2.In support of the appeal, Mr. George Gilbert for the appellant submitted among others that a keen look at the prayers sought reflected prayers for declaration on constitutional violations. Prayer (a) sought declaratory judgment while prayer (b) sought an award for damages as per the anticipated declaration on constitutional violations in prayer (a). The body of the pleadings revealed no claim for constitutional violations which were therefore neither pleaded nor proved. According to counsel the awards made by the trial Court were not prayed for at all. The respondent was therefore not entitled to reliefs not prayed for. In this regard counsel relied on the case of David Sitonga Ole Tukai v Francis Arap Muge & others CA No. 76 of 2014 and Bernard Njoroge Kibaki t/a Njowa Njemu Enterprises -v- Equity Bank Ltd & Another 2020. eKLR where the Court of Appeal held that it was well established that the Court will not grant a remedy which has not been applied for and that it will not determine issues which the parties have not pleaded.
3.Mr. Gilbert further submitted that the award of Ksh.750,000/= made by the trial Court purportedly arising from legal fees paid by the respondent to his advocate for representation in ELD CMCR 2913/18 was in an error of law and fact. The award was wrongly made as the respondent provided no evidence to support it. In making the award, the learned trial Magistrate turned herself into a taxing Master by awarding costs in a matter that was not before her for determination.
4.According to Counsel, the respondent was charged in his personal capacity and not as an employee of the appellant. Further the appellant was neither a complainant nor a witness in the criminal charges facing the respondent.

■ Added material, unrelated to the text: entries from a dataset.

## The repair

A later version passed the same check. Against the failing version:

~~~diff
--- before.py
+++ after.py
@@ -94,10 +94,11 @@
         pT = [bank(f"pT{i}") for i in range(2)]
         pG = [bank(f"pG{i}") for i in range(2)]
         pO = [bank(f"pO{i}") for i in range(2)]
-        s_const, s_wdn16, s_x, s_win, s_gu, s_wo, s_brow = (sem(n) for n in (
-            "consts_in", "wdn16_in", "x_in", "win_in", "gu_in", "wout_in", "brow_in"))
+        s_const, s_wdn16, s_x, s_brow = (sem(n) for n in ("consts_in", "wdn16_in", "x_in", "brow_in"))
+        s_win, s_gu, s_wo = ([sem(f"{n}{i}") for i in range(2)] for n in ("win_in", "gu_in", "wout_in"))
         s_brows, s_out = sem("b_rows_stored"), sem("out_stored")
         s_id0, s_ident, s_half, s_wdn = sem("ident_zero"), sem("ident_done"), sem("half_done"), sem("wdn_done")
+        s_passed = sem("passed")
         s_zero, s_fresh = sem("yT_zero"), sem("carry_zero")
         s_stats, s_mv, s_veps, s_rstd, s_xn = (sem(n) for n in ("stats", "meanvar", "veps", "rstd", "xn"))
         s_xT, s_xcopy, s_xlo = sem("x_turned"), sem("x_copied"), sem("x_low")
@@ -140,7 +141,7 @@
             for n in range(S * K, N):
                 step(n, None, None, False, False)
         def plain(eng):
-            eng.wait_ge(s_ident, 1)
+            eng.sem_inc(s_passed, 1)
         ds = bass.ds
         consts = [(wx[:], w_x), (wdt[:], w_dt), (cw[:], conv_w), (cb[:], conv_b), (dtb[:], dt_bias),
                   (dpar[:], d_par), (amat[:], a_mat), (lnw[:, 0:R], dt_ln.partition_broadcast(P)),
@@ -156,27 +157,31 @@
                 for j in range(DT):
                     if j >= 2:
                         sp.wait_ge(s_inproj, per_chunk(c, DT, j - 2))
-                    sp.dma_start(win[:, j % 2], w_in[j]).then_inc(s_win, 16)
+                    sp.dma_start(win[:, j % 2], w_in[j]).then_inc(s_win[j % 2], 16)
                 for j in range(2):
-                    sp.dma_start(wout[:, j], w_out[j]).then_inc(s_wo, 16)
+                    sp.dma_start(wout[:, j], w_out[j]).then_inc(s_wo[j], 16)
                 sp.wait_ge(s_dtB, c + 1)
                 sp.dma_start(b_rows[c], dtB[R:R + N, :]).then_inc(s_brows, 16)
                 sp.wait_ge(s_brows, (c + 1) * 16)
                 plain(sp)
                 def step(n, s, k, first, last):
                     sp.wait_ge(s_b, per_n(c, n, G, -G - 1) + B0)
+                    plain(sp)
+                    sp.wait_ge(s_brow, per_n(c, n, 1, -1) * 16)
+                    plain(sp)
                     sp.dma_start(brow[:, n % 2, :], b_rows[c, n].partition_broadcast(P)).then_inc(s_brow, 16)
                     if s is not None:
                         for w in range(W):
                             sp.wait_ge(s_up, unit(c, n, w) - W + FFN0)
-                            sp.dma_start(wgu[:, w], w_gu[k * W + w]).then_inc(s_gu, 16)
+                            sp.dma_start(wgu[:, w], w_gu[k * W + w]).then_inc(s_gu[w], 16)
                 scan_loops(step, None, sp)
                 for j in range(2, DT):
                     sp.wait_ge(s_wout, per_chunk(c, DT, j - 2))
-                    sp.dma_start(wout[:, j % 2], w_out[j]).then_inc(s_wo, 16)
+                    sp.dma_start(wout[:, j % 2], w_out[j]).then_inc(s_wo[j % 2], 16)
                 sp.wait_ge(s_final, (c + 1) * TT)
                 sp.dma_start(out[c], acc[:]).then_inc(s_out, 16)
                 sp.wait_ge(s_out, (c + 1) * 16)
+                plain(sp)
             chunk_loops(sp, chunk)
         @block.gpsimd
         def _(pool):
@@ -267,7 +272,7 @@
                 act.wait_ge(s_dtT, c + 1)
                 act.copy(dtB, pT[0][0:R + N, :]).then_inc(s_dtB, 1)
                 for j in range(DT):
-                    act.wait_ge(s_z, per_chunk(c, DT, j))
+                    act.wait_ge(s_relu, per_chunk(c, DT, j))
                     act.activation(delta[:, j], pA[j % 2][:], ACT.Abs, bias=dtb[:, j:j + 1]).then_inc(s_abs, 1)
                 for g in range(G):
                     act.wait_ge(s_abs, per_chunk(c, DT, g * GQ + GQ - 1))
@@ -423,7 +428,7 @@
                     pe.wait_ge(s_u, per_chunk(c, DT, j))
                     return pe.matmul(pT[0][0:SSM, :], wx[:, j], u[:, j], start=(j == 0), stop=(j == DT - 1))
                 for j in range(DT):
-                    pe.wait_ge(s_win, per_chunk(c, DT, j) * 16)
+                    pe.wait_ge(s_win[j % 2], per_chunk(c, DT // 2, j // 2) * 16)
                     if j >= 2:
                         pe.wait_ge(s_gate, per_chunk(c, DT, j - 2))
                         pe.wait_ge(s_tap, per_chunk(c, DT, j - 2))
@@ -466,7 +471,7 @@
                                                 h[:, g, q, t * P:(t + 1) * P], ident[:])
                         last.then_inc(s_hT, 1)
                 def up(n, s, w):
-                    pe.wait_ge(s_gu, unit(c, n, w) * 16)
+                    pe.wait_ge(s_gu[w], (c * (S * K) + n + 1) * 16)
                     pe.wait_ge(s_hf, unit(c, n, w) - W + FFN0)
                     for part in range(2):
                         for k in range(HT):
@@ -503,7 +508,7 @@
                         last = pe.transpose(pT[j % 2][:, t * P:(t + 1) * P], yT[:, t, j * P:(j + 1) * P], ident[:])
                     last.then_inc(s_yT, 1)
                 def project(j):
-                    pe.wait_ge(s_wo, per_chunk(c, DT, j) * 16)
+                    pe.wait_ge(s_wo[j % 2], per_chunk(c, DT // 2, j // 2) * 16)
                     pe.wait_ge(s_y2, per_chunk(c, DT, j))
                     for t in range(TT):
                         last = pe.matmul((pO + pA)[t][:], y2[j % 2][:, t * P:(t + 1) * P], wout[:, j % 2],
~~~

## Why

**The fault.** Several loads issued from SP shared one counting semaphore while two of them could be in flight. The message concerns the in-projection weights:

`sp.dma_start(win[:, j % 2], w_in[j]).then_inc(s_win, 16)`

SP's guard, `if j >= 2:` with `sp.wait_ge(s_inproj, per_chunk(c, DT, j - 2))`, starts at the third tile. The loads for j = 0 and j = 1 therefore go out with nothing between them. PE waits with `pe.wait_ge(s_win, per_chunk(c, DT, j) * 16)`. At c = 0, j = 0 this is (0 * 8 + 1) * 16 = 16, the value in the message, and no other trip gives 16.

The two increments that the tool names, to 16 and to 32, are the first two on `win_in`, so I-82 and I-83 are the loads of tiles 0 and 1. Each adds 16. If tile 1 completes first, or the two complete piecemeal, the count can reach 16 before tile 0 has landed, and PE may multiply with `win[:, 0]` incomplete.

5.Regarding the payment of Ksh.750,000/-. Counsel submitted that there was contradictory evidence over the claim that the respondent sold his car at the same time putting it up as a collateral. The respondent left custody at 1.00pm and paid his lawyer’s fees the same evening. He also stated that he sold the car after some days and also put it up as a collateral. This testimony according to counsel was contradictory and full of falsehood hence could not be believed.

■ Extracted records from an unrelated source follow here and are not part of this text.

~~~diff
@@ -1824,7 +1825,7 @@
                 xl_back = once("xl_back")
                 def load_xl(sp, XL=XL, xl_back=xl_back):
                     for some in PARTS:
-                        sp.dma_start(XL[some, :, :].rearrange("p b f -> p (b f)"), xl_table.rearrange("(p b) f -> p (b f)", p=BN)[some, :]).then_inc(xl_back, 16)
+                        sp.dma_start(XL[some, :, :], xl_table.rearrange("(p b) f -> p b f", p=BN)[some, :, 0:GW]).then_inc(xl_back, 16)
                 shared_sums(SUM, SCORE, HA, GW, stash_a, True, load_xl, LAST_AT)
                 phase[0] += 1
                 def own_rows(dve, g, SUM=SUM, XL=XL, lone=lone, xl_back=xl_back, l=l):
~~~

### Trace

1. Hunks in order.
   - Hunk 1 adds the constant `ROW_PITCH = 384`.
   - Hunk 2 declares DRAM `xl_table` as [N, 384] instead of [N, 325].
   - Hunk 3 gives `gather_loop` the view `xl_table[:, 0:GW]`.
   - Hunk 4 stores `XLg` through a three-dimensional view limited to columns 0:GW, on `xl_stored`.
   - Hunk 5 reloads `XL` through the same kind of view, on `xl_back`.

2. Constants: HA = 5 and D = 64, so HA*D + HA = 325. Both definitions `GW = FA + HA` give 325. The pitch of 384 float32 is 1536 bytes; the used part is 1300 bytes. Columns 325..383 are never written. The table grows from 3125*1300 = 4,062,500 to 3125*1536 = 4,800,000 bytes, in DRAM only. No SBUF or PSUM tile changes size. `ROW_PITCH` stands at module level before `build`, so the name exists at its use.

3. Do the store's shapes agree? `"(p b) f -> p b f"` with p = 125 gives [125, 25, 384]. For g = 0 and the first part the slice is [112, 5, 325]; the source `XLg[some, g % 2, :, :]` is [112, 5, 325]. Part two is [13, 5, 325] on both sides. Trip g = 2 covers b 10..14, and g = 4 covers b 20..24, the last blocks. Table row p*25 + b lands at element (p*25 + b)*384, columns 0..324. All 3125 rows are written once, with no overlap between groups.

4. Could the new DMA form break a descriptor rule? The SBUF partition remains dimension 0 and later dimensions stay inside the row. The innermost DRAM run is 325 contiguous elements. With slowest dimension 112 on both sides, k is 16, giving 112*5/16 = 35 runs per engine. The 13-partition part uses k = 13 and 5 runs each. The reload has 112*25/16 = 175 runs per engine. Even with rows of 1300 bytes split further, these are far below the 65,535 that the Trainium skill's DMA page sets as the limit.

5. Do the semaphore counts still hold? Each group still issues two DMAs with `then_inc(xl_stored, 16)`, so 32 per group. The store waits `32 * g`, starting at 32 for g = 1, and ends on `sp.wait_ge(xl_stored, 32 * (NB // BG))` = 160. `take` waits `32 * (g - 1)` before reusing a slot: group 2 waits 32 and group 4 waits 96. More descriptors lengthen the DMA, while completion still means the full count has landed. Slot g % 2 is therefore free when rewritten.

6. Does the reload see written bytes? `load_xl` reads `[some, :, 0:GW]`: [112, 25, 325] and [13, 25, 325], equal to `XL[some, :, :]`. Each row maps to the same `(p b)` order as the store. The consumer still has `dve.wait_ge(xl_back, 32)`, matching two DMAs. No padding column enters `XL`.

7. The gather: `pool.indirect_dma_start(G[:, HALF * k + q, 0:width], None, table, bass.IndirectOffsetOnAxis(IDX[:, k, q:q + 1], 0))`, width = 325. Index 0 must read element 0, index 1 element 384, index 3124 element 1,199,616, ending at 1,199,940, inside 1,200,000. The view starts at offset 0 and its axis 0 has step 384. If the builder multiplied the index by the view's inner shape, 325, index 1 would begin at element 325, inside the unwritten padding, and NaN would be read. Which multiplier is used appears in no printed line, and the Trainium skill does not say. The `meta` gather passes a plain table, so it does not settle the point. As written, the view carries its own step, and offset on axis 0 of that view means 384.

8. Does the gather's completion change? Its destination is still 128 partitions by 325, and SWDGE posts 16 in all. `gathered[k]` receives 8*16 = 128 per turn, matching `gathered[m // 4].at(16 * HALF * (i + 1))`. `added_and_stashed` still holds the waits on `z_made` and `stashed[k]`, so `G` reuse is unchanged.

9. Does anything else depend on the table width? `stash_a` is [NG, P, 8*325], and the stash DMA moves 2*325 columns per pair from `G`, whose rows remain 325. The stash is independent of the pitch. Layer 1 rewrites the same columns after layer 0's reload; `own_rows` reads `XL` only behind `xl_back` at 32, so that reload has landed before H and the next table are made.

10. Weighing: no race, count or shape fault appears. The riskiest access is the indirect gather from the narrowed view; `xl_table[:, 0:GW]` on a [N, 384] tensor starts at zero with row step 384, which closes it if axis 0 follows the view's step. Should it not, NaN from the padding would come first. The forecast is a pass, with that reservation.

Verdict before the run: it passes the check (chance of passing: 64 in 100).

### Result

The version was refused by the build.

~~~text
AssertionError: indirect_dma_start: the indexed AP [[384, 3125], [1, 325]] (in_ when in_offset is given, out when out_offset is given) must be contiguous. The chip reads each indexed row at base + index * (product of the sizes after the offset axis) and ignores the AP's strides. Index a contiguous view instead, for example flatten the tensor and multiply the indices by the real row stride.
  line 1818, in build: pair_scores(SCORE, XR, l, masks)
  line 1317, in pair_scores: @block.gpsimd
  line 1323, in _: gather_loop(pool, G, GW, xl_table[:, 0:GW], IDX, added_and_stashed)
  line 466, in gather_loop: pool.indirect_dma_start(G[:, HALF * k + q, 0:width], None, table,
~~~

6.Concerning leave, counsel submitted that the trial magistrate erred in awarding leave for one year being Ksh. 35,000/=. By making the award, the Court failed to appreciate the proper purport of the evidence before it. Leave was only pleaded but no evidence was led to prove the same. The respondent did not even lead any evidence that he was denied leave. Further clause 5 of the contract of employment stated that the Company would not pay cash in lieu of leave not taken and that leave could not be carried forward and would be lost if not taken unless expressly agreed by management.

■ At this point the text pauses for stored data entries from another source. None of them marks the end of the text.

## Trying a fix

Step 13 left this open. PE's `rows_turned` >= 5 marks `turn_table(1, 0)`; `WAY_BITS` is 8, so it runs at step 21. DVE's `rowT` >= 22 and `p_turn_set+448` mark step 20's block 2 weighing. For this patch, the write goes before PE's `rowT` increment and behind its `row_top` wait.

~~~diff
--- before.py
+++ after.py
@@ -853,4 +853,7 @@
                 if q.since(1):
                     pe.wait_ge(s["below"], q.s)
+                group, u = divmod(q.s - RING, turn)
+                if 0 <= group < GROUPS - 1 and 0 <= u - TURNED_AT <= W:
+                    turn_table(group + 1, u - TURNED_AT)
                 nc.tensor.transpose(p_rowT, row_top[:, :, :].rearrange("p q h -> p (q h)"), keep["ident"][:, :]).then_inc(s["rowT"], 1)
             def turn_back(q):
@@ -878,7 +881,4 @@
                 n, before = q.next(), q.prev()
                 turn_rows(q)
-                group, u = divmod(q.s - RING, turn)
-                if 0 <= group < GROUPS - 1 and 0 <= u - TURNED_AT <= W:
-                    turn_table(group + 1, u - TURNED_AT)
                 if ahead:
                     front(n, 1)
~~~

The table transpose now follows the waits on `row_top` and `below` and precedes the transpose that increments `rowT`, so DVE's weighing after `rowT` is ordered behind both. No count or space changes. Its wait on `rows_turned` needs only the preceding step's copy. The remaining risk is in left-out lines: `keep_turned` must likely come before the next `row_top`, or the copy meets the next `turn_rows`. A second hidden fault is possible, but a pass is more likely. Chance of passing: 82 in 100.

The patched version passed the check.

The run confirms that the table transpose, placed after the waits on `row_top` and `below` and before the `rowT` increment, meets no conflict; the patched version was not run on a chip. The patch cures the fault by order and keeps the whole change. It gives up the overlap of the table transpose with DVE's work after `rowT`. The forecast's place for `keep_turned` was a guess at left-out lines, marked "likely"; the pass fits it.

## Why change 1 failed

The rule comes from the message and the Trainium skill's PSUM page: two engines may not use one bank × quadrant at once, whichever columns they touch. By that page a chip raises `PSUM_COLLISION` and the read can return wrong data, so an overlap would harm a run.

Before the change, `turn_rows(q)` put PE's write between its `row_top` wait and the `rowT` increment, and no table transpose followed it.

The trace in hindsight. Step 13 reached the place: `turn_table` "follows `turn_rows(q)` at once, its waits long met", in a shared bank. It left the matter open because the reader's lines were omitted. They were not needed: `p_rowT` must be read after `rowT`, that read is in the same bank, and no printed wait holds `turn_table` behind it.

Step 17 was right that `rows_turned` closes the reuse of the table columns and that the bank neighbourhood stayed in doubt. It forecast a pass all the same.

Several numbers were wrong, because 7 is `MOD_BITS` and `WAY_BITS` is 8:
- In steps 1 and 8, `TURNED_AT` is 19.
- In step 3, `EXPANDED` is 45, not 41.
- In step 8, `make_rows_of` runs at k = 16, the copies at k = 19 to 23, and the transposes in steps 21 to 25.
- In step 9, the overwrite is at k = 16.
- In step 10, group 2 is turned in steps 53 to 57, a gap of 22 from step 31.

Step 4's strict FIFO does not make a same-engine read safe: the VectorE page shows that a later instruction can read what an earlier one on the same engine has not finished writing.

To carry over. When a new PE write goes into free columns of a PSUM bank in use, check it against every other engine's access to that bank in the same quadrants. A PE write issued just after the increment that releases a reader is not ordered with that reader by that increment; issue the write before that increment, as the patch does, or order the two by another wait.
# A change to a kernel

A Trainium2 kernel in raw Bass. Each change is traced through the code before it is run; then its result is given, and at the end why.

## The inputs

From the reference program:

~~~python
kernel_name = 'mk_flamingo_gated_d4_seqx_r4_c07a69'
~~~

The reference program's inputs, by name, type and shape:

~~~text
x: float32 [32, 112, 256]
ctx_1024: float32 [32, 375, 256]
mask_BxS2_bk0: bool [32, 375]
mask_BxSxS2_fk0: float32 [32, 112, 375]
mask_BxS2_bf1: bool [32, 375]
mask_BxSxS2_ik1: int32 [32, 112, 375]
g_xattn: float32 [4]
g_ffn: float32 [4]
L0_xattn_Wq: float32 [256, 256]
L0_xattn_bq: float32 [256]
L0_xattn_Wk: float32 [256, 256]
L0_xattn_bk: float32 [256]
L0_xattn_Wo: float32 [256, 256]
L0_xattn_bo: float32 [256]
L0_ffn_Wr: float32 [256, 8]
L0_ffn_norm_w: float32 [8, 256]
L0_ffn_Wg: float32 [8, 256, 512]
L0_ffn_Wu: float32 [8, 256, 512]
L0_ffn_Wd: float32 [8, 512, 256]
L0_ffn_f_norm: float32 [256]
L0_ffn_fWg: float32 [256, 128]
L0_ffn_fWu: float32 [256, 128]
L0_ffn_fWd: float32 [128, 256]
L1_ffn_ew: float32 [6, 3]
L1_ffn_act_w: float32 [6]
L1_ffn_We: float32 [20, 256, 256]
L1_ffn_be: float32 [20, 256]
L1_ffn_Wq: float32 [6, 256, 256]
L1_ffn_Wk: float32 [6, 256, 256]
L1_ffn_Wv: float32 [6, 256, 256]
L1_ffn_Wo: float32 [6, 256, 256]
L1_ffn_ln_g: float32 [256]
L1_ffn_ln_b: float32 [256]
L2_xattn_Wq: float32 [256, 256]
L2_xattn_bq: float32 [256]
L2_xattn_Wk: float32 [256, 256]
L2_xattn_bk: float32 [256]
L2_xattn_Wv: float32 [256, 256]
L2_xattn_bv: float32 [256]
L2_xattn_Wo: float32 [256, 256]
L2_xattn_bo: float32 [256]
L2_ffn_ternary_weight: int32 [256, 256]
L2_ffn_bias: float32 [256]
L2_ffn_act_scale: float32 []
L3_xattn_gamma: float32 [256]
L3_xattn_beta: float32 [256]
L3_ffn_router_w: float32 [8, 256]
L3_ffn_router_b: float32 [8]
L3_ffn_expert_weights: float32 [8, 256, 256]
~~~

7.Concerning the award of 12 months’ salary in compensation, Counsel submitted that while maximum compensation was provided for under section 49(1)(c) such an award was discretionary rather than mandatory, to be awarded according to the circumstances of the case. The discretion ought to be exercised judiciously. The respondent did not demonstrate that the separation was so unfair and tainted with malice or bad faith and neither did he plead the same. To this end Counsel relied on the case of Monica Imali Muliango v Catherine Maseka [2019] eKLR and Kiambaa Dairy Farmers Co-operative Society Ltd -v- Rhoda Njeri and 3 others [2018] eKLR.
8.Counsel further submitted that in awarding compensation, the Courts are guided by the period of time worked and the conduct of the claimant. According to Counsel, based on the fact that the respondent had worked for only one year and five months, and no malice or illegality was demonstrated either in the plaint or during the hearing. The justifiable award if any, ought to have been one months’ salary.
9.Mr. Gilbert further submitted that the award of the trial Court contained arithmetical errors amounting to Ksh. 315,000/= and the correction could have proceeded by way of review save that the rest of the awards were equally flawed and deserved to be appealed.
10.Mr. Mukhabane for the respondent submitted in the main that the procedure to be followed when terminating the services of an employee are contained in section 41,43 and 45 of the Employment Acts and were summarized in the case of Janet Nyandiko -v- Kenya Commercial Bank Ltd [2017] eKLR. Regarding leave, counsel submitted that during the respondent’s employment, the Appellant denied the respondent his lawful leave and neither did the Appellant pay in lieu of leave.
11.Counsel further submitted that the respondent in the course of his employment was arrested and charged on account of the Applicant Company operating a business of storage of petroleum products without a valid license. The respondent was forced to incur expenses in defending himself and paid advocates fees in the sum of Ksh. 750,000/= which was proved by production of relevant receipts. Since the respondent was arrested in course of his employment for the appellants wrongdoing, the appellant ought to have covered these expenses.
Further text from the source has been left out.